The U.S. economy is weak, as GDP numbers in both the second quarter and the third quarter have shown. The fundamental reason why the U.S. economy grew 2.6% during the third quarter of the year was because Net Exports, which is exports of goods and services less imports of goods and services, contributed 2.77 percentage points to economic growth during the quarter.
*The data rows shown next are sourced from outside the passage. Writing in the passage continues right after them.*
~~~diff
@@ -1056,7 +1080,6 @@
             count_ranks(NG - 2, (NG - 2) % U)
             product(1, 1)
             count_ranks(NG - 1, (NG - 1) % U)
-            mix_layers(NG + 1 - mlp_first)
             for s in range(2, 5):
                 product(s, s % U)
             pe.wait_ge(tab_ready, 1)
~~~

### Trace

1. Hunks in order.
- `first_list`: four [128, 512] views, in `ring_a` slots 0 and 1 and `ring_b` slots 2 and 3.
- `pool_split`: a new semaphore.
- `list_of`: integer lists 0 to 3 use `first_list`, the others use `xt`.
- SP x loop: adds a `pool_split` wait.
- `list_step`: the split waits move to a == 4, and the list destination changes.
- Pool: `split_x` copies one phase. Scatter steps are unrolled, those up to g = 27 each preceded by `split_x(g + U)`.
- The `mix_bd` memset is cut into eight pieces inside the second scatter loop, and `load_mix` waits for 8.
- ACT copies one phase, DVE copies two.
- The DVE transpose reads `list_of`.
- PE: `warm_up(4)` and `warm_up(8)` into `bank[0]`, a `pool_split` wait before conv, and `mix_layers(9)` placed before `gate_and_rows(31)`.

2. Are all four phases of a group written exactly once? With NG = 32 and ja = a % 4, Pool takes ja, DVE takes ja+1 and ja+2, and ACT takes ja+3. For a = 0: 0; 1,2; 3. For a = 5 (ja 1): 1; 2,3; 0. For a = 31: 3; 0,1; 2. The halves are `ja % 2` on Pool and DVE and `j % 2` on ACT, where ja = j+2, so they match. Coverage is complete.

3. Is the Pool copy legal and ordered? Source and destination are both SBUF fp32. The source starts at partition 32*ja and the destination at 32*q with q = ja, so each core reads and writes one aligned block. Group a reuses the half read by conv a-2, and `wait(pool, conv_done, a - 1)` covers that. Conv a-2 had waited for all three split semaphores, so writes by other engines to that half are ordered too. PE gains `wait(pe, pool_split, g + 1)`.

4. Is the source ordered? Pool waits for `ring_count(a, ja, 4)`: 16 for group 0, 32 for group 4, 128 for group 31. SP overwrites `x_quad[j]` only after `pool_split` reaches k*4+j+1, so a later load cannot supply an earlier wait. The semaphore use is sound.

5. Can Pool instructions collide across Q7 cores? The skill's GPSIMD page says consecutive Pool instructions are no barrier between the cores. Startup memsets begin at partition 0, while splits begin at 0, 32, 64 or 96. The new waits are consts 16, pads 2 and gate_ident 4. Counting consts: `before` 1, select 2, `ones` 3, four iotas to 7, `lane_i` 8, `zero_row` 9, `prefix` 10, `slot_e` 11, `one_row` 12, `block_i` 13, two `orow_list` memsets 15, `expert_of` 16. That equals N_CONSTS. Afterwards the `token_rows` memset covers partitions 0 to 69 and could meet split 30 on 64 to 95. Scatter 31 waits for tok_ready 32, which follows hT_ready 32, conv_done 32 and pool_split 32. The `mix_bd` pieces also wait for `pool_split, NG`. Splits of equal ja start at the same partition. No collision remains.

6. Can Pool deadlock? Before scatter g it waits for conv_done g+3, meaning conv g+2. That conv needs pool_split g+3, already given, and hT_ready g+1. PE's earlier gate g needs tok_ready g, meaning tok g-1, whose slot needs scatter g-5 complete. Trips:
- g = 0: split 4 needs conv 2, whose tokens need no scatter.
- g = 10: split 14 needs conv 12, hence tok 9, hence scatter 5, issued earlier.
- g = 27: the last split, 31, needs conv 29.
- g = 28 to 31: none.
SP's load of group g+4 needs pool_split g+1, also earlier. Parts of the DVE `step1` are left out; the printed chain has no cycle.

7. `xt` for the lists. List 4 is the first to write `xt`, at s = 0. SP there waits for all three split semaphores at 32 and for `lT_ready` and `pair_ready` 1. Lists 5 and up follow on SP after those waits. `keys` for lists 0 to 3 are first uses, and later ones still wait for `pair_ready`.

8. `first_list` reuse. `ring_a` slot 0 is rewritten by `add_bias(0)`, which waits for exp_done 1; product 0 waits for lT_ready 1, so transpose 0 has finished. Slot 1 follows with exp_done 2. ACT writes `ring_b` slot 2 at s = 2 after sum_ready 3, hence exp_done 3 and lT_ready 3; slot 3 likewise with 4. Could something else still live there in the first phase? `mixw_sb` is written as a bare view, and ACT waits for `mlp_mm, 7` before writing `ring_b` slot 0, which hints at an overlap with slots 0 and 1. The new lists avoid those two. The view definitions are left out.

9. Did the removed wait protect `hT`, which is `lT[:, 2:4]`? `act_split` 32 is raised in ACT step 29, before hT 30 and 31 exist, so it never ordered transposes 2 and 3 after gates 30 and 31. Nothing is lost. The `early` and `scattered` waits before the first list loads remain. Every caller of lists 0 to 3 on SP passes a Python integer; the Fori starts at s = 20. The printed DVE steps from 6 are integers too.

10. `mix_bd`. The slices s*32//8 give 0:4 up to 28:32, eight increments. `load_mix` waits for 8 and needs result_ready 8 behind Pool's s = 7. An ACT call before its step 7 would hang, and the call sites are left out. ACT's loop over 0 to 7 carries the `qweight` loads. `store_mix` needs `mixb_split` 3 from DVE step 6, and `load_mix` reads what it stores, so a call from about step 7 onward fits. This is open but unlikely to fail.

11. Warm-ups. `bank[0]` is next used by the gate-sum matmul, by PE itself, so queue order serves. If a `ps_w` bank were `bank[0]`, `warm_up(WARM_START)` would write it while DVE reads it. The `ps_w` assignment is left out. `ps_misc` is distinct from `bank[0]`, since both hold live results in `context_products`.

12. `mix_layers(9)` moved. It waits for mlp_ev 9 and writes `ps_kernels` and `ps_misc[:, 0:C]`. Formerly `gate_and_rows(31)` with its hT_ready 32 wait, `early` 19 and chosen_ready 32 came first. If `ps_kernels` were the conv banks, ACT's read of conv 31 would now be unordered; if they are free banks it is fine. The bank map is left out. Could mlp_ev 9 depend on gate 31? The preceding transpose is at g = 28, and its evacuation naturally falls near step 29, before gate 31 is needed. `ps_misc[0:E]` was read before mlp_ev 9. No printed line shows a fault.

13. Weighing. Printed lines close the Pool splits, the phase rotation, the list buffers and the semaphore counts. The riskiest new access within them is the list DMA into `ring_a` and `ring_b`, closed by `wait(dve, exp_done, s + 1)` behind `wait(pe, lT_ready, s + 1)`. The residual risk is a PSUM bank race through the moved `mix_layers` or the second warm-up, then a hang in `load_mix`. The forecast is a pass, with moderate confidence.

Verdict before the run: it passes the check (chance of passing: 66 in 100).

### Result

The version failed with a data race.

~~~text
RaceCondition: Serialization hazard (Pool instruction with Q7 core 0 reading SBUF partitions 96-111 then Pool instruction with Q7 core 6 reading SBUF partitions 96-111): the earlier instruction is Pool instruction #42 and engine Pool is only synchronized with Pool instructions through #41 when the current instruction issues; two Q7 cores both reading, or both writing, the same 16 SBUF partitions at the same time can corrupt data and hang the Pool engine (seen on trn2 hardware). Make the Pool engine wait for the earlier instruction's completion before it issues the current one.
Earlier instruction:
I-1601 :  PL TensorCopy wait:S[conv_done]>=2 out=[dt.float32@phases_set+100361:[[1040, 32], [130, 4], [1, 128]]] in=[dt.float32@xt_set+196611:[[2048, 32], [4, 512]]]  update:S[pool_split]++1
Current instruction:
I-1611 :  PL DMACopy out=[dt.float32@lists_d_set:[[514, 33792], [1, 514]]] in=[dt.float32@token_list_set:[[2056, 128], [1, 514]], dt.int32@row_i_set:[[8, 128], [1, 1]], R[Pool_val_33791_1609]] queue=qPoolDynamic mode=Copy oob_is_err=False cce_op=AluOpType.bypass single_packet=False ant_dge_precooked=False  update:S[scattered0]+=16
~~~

Export growth was very strong, up 14.4%, while imports declined by 6.9%. This means that the U.S. sold a lot of goods and services to the rest of the world as it imported fewer goods from the rest of the world. Thus, all those firms/industries that cater to consumers around the world had a very good quarter, especially considering the strength in the U.S. dollar during this year. But most importantly, the reason why the U.S. economy was strong during the third quarter of the year wasn’t because of the domestic sectors, but just because the rest of the world imported lots of goods from the U.S.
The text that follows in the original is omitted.